• **WORK INSTRUCTIONS**: In the records below, find each line with the word "probs" and copy it.

+---+

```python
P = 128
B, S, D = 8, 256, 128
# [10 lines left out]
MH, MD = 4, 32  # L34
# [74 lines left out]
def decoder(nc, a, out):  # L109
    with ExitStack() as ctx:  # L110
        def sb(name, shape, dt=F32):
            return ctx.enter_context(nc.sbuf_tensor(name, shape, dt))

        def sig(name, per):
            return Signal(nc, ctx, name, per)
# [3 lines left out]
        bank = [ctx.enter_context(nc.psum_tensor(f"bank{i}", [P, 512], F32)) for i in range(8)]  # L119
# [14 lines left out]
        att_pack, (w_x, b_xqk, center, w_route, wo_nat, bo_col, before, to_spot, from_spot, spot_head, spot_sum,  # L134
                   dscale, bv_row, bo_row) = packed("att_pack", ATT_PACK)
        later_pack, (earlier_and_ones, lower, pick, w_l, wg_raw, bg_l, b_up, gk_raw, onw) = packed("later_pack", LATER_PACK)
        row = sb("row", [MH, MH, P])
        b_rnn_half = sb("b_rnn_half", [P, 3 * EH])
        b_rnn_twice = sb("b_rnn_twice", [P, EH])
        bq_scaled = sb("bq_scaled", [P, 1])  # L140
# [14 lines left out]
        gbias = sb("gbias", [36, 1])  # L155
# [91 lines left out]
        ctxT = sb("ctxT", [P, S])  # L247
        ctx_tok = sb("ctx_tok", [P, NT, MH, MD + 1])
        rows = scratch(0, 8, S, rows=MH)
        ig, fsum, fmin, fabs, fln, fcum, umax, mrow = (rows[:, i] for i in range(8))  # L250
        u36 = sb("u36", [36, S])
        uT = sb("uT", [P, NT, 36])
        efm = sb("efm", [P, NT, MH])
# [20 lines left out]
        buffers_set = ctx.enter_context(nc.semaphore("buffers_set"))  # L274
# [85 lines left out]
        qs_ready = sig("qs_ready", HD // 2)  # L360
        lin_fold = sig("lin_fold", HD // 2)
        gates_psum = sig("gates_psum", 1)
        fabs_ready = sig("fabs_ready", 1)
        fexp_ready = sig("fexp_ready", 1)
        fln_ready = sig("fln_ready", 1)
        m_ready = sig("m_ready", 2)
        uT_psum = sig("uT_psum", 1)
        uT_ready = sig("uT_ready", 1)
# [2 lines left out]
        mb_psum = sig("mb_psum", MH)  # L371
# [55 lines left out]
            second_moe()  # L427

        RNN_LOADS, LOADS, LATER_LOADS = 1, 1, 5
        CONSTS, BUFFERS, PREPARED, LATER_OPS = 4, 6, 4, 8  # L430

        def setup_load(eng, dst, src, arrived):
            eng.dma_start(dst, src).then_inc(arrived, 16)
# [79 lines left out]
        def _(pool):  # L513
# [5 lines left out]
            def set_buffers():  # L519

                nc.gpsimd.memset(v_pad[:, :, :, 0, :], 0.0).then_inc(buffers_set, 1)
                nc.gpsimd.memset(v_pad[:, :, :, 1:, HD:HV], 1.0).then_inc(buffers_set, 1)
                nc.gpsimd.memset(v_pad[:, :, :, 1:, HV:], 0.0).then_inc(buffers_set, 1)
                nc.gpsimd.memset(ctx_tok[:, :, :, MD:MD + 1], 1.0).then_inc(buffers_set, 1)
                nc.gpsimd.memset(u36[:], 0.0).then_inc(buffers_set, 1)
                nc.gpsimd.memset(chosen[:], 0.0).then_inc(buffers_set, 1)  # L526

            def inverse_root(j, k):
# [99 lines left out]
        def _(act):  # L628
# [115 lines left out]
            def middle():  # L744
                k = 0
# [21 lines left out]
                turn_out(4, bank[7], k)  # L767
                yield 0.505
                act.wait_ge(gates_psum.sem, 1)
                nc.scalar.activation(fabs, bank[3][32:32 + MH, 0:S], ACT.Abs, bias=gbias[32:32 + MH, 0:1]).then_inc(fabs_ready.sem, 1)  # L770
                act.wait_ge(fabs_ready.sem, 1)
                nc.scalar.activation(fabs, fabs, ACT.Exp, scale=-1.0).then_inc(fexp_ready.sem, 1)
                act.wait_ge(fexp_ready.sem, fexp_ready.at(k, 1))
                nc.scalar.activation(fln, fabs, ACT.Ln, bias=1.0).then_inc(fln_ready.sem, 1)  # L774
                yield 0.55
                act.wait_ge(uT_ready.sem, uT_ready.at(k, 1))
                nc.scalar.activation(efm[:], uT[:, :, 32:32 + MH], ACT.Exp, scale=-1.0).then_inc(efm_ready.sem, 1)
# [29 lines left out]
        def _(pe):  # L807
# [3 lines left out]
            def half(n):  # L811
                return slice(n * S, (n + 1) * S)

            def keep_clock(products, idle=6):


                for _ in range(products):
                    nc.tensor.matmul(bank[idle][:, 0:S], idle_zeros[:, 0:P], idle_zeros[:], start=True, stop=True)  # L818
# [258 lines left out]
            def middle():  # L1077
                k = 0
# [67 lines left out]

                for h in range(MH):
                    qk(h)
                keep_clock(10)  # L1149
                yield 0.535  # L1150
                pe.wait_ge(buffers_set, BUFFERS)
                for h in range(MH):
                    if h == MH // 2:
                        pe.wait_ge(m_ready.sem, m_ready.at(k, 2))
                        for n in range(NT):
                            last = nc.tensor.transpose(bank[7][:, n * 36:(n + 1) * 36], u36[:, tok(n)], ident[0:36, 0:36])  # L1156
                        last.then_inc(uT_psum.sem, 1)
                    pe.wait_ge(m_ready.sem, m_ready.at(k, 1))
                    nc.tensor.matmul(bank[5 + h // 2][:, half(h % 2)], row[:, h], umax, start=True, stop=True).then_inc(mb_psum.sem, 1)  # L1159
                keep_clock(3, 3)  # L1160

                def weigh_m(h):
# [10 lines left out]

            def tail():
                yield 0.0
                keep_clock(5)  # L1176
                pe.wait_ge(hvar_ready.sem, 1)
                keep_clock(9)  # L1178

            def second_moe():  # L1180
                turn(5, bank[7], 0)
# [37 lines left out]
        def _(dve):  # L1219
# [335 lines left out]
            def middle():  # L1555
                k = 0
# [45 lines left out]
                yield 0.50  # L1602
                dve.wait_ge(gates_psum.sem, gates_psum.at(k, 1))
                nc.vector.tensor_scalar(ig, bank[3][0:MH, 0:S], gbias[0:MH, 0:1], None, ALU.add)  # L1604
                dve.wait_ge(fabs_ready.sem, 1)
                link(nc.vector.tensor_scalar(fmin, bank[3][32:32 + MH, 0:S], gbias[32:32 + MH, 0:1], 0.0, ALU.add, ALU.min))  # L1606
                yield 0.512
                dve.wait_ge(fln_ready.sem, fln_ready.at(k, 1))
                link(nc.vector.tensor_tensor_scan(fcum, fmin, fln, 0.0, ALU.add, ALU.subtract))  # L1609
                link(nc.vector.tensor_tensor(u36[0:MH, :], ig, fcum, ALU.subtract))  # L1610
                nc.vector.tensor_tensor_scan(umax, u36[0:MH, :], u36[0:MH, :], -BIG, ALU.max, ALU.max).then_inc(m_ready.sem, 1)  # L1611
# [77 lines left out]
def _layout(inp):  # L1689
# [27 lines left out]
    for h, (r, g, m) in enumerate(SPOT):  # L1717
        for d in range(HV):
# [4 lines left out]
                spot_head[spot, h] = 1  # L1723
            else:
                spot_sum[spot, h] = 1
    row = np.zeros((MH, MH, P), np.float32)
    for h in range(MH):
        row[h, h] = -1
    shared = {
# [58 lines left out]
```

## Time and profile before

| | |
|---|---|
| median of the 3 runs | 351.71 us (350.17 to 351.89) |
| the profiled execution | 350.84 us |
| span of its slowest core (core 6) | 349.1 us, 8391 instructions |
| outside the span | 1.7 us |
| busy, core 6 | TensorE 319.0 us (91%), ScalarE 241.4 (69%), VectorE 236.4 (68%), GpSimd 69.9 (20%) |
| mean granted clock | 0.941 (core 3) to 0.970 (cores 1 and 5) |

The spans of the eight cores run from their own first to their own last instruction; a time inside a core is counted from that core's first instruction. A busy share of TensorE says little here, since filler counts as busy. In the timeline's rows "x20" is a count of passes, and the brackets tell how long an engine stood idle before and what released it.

+---+

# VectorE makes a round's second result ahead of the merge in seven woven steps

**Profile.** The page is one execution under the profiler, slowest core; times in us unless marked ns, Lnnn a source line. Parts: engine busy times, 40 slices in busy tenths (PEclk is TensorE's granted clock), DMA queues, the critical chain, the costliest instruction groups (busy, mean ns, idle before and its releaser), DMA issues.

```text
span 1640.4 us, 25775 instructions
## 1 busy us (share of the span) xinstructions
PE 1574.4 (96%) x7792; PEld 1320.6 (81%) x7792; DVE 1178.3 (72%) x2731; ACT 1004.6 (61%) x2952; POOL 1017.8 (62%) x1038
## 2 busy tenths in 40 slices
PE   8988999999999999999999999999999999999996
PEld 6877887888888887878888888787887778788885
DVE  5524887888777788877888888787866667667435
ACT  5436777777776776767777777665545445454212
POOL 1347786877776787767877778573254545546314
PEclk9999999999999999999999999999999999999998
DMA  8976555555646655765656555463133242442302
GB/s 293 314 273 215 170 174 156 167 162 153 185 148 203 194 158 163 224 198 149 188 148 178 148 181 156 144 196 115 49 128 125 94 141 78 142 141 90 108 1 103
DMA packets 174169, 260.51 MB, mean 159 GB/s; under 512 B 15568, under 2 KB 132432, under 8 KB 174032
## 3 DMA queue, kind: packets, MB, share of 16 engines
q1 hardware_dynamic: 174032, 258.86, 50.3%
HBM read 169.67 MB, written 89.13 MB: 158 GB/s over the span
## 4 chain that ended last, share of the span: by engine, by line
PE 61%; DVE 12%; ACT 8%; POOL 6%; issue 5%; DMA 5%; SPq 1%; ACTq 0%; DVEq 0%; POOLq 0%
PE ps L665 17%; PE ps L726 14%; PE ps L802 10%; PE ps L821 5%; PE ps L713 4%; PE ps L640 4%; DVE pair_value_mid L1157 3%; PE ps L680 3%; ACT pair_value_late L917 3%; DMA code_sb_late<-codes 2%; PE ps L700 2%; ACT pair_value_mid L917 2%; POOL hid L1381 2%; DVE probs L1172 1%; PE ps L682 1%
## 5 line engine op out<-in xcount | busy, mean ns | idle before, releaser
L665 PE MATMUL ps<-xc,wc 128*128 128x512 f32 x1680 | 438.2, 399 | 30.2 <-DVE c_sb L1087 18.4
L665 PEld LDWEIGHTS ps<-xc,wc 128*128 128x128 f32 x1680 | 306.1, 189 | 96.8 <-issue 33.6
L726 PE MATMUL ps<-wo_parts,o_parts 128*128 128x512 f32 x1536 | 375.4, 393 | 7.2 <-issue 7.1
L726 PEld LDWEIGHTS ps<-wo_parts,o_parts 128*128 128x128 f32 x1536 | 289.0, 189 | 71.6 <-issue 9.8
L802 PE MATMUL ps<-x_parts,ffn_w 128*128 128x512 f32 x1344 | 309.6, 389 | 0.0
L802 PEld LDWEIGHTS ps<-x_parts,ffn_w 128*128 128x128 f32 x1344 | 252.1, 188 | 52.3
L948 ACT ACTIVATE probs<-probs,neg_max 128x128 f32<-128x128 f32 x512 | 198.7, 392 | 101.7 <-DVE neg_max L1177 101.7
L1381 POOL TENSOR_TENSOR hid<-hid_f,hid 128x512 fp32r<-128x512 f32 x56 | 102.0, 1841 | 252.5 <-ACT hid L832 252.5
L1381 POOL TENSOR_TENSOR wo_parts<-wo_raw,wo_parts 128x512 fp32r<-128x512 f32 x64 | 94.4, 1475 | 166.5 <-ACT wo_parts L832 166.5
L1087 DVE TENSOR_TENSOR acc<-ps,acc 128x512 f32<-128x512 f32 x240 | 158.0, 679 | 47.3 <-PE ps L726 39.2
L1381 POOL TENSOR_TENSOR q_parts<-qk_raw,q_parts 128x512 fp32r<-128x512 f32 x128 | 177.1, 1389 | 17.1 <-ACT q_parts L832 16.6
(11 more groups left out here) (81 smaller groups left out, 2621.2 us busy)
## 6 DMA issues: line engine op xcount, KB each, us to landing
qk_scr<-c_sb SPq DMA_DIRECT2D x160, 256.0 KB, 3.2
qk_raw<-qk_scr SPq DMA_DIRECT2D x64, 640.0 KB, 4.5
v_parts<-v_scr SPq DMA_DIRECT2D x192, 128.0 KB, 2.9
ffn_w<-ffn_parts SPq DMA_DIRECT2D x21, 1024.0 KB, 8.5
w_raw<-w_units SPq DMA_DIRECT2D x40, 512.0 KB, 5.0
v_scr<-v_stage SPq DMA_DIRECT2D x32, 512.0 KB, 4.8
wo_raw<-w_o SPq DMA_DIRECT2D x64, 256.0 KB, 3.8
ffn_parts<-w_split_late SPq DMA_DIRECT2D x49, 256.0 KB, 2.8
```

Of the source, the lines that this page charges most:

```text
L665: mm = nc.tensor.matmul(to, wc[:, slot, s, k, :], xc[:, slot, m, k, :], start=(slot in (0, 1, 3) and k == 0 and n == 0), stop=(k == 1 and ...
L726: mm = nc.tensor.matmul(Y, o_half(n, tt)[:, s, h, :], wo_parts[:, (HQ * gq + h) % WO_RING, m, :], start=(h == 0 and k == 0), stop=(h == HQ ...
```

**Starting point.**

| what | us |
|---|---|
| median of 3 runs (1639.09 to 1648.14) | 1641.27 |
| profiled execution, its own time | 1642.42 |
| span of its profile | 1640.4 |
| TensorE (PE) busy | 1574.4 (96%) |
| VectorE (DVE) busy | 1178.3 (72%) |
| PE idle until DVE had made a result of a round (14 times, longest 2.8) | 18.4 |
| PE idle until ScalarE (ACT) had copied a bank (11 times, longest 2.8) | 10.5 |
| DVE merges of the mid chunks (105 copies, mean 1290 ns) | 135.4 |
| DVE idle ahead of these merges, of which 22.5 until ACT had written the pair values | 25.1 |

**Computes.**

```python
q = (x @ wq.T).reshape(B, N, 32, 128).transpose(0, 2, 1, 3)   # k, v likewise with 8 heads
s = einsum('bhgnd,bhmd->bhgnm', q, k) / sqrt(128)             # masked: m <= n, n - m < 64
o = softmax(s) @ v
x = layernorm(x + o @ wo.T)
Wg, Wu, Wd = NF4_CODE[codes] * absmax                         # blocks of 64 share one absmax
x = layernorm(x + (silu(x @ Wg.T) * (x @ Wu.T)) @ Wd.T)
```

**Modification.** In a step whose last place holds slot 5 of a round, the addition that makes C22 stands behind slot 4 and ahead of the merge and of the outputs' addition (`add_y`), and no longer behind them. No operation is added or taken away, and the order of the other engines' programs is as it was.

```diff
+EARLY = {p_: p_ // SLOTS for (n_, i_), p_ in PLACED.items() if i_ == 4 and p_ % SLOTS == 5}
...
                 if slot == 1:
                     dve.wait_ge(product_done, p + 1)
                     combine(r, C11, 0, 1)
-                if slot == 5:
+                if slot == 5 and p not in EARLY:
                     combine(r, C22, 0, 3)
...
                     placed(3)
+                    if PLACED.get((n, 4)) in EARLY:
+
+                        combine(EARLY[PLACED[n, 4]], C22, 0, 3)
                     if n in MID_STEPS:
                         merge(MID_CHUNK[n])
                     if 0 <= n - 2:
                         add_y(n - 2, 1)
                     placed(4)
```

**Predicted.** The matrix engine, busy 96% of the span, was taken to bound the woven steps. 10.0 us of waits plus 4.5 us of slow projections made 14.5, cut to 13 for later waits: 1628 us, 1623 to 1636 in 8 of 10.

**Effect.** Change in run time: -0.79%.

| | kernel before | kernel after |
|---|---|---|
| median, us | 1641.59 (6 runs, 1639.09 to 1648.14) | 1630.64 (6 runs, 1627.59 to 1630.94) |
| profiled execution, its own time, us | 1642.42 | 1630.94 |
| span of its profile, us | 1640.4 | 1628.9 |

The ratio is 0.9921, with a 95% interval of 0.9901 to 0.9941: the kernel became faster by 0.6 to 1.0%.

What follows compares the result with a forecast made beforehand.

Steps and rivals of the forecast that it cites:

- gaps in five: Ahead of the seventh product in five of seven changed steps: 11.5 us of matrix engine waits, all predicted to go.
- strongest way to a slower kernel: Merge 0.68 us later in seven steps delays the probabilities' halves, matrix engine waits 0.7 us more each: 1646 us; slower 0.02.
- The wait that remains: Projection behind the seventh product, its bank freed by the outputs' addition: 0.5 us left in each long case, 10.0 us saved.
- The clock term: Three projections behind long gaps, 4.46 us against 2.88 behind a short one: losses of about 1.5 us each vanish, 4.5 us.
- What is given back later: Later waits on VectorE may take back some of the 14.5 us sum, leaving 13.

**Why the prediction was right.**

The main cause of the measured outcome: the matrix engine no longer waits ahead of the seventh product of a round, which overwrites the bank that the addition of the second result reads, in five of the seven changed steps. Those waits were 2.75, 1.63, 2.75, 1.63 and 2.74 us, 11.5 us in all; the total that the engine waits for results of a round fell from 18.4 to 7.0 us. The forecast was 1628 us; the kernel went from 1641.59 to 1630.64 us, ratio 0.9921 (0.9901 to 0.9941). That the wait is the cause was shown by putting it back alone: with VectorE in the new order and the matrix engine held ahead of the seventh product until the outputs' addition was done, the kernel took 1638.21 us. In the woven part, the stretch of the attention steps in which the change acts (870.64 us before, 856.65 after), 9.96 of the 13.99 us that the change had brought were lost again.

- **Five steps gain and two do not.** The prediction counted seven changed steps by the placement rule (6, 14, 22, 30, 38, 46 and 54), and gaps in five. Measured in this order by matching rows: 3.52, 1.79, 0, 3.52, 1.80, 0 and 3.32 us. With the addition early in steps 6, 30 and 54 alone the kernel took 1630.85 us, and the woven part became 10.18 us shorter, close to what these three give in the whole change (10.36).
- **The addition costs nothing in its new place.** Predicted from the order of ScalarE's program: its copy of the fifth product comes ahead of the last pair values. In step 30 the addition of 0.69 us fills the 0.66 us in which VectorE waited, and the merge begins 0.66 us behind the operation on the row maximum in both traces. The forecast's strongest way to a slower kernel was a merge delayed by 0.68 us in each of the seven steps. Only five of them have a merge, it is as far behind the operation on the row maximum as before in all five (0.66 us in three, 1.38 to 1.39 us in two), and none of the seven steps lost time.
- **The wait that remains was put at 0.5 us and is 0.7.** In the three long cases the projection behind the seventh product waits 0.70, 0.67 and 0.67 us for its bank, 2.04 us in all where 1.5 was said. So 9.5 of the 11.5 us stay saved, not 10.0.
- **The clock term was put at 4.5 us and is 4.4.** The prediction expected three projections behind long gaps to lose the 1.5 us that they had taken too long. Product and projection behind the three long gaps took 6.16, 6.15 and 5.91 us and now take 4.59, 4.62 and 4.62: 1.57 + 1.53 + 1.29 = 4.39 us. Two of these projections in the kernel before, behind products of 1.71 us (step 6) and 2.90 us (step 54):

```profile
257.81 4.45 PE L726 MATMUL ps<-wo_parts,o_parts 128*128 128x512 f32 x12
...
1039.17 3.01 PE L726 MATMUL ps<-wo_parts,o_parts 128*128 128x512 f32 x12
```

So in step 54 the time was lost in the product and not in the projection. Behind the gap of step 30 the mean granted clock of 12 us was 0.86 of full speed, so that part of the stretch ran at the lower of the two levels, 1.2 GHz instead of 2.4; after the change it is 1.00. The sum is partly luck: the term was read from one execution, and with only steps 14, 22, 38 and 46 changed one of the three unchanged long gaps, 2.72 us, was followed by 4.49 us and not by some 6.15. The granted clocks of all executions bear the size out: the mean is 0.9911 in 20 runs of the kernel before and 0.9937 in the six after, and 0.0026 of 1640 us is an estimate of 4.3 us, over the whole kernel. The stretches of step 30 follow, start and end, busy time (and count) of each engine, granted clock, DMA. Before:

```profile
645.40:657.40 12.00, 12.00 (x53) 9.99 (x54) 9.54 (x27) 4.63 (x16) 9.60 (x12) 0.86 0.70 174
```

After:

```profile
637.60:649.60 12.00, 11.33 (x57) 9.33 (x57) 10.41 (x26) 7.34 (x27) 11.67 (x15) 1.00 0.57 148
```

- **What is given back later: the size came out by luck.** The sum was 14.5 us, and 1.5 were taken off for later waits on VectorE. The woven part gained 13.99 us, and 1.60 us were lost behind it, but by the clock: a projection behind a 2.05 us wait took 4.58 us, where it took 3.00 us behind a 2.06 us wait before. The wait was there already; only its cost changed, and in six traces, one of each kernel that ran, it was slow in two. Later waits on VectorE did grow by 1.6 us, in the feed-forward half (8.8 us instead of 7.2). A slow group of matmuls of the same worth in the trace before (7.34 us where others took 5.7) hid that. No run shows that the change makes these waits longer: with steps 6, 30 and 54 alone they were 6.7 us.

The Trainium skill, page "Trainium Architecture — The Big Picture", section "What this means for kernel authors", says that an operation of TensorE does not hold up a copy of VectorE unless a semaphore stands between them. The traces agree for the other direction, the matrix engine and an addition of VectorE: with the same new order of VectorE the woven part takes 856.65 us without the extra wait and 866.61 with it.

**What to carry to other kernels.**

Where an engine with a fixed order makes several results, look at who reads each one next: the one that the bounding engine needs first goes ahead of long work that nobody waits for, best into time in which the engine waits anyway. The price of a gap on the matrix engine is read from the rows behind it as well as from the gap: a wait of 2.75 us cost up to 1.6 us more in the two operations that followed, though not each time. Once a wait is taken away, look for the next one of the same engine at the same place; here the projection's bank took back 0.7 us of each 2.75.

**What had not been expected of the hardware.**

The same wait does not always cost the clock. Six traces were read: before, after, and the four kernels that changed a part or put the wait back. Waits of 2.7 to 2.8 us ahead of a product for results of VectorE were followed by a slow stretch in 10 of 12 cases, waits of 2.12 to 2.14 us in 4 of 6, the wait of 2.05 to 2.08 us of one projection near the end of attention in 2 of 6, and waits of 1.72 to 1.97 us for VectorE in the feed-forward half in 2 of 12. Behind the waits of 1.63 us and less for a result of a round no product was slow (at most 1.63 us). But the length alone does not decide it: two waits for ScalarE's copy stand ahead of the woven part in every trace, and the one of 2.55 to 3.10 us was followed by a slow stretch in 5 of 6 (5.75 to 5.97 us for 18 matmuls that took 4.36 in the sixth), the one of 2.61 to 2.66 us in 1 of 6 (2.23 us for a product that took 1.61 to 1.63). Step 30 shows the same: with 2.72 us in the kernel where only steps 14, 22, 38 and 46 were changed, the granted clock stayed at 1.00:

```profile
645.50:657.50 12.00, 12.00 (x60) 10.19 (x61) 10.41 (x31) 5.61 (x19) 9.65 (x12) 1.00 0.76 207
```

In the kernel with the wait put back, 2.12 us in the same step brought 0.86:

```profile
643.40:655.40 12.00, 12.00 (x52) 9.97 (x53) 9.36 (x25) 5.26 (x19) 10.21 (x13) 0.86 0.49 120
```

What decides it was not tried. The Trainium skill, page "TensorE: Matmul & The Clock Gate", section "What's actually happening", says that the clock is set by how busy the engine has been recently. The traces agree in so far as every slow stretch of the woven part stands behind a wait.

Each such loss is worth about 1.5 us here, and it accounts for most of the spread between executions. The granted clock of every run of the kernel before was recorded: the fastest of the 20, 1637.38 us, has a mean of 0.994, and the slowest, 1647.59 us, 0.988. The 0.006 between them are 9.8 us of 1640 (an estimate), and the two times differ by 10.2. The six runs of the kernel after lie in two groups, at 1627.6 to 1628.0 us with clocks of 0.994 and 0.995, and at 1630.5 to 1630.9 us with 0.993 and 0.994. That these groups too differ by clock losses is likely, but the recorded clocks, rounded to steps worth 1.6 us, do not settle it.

+---+

• **OUTPUT**:
PE ps L665 17%; PE ps L726 14%; PE ps L802 10%; PE ps L821 5%; PE ps L713 4%; PE ps L640 4%; DVE pair_value_mid L1157 3%; PE ps L680 3%; ACT pair_value_late L917 3%; DMA code_sb_late<-codes 2%; PE ps L700 2%; ACT pair_value_mid L917 2%; POOL hid L1381 2%; DVE probs L1172 1%; PE ps L682 1%
L948 ACT ACTIVATE probs<-probs,neg_max 128x128 f32<-128x128 f32 x512 | 198.7, 392 | 101.7 <-DVE neg_max L1177 101.7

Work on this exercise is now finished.